» Exercise brief: Repeat, line for line, the entries below from the first line to the line containing "bias is added", counting both ends.

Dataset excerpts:

-.-.-

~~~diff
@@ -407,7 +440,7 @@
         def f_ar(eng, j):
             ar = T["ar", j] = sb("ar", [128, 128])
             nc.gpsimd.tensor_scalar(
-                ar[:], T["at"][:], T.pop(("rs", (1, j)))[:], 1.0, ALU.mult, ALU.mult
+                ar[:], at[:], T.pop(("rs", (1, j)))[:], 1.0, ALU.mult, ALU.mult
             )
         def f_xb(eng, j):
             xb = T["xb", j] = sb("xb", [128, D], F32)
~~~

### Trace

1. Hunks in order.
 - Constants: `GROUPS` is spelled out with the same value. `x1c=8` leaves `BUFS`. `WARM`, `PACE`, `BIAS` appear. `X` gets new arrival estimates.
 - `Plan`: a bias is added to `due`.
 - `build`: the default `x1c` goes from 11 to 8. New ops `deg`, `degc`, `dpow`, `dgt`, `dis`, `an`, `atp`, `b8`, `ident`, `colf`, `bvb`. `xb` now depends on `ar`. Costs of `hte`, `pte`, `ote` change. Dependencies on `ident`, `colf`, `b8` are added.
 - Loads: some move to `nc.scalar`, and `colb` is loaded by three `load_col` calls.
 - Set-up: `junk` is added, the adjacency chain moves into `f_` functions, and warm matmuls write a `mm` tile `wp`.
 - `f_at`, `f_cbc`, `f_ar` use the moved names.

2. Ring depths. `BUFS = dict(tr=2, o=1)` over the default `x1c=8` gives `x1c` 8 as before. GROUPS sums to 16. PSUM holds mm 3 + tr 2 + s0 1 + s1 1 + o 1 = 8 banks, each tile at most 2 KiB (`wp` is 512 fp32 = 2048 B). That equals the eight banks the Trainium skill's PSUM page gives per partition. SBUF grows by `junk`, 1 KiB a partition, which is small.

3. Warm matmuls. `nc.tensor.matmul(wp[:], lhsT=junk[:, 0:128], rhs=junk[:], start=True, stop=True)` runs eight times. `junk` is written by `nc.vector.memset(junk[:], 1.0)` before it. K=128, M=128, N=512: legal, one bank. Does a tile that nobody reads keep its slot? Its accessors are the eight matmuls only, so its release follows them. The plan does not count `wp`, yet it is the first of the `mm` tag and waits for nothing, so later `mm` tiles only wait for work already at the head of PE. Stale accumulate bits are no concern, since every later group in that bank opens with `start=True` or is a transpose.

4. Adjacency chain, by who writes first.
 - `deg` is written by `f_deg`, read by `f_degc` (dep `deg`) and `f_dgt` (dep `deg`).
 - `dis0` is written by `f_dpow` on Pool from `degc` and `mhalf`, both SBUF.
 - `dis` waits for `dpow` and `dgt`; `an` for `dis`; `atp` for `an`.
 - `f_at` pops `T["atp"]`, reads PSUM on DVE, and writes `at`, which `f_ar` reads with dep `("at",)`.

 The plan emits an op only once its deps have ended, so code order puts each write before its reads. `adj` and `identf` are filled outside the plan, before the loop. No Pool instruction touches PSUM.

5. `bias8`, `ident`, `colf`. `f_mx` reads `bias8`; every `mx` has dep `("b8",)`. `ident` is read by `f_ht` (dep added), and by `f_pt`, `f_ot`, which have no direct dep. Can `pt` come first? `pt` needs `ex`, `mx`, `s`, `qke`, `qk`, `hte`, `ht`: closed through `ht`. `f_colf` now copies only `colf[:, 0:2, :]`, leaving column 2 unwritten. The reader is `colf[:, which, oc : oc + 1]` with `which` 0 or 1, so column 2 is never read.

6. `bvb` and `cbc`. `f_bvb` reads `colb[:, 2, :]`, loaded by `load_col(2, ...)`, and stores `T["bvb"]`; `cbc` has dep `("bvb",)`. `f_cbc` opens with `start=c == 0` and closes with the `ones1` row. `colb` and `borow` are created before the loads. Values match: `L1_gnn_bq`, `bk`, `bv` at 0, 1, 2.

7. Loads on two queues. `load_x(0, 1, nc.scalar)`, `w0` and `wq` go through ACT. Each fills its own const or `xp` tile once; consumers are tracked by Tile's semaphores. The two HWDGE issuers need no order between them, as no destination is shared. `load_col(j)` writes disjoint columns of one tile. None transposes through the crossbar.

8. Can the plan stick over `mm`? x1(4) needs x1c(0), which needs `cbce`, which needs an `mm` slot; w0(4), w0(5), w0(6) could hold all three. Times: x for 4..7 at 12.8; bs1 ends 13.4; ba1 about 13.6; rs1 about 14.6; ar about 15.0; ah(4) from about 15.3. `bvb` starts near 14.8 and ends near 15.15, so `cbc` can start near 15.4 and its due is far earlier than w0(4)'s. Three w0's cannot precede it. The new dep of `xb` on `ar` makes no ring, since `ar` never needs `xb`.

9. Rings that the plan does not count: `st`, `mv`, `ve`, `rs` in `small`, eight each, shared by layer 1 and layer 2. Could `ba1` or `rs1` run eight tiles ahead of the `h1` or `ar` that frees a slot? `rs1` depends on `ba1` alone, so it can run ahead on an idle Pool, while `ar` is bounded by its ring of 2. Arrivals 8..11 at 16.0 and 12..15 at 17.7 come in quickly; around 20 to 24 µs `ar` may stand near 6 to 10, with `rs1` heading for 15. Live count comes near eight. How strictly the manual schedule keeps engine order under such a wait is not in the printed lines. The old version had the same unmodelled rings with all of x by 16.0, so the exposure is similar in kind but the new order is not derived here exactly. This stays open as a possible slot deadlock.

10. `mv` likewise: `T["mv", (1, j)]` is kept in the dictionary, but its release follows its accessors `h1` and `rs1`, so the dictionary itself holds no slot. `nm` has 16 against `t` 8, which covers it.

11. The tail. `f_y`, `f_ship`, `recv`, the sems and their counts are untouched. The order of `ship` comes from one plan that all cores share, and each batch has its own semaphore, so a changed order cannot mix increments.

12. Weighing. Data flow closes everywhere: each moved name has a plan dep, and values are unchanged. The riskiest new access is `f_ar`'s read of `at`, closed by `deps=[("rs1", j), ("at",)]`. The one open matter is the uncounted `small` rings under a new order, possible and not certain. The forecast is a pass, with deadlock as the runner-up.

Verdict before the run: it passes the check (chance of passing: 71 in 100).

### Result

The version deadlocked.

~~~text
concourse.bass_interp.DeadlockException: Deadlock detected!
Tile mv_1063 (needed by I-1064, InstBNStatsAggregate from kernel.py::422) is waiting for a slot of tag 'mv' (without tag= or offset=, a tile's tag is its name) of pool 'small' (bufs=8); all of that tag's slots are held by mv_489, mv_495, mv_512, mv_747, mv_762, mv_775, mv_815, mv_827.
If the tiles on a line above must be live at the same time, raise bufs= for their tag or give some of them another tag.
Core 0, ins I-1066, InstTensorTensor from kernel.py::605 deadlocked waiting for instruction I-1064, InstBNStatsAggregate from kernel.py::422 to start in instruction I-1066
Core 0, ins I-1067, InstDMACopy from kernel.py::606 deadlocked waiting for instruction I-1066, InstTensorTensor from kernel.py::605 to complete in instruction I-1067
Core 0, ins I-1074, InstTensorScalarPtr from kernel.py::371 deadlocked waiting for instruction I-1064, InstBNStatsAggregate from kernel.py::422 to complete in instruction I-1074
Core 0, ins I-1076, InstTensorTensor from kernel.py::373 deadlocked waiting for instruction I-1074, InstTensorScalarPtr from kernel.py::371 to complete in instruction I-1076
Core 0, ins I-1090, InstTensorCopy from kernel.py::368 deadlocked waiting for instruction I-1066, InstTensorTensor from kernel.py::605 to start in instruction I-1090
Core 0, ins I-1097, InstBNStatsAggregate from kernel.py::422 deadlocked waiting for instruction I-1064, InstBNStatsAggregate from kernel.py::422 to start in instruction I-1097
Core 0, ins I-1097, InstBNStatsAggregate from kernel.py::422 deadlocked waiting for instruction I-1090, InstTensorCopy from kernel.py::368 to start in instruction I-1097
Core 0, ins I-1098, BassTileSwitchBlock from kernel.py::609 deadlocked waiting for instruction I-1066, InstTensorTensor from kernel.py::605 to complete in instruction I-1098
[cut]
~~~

-.-.-

» Written solution:
~~~diff
@@ -407,7 +440,7 @@
         def f_ar(eng, j):
             ar = T["ar", j] = sb("ar", [128, 128])
             nc.gpsimd.tensor_scalar(
-                ar[:], T["at"][:], T.pop(("rs", (1, j)))[:], 1.0, ALU.mult, ALU.mult
+                ar[:], at[:], T.pop(("rs", (1, j)))[:], 1.0, ALU.mult, ALU.mult
             )
         def f_xb(eng, j):
             xb = T["xb", j] = sb("xb", [128, D], F32)
~~~

### Trace

1. Hunks in order.
 - Constants: `GROUPS` is spelled out with the same value. `x1c=8` leaves `BUFS`. `WARM`, `PACE`, `BIAS` appear. `X` gets new arrival estimates.
 - `Plan`: a bias is added to `due`.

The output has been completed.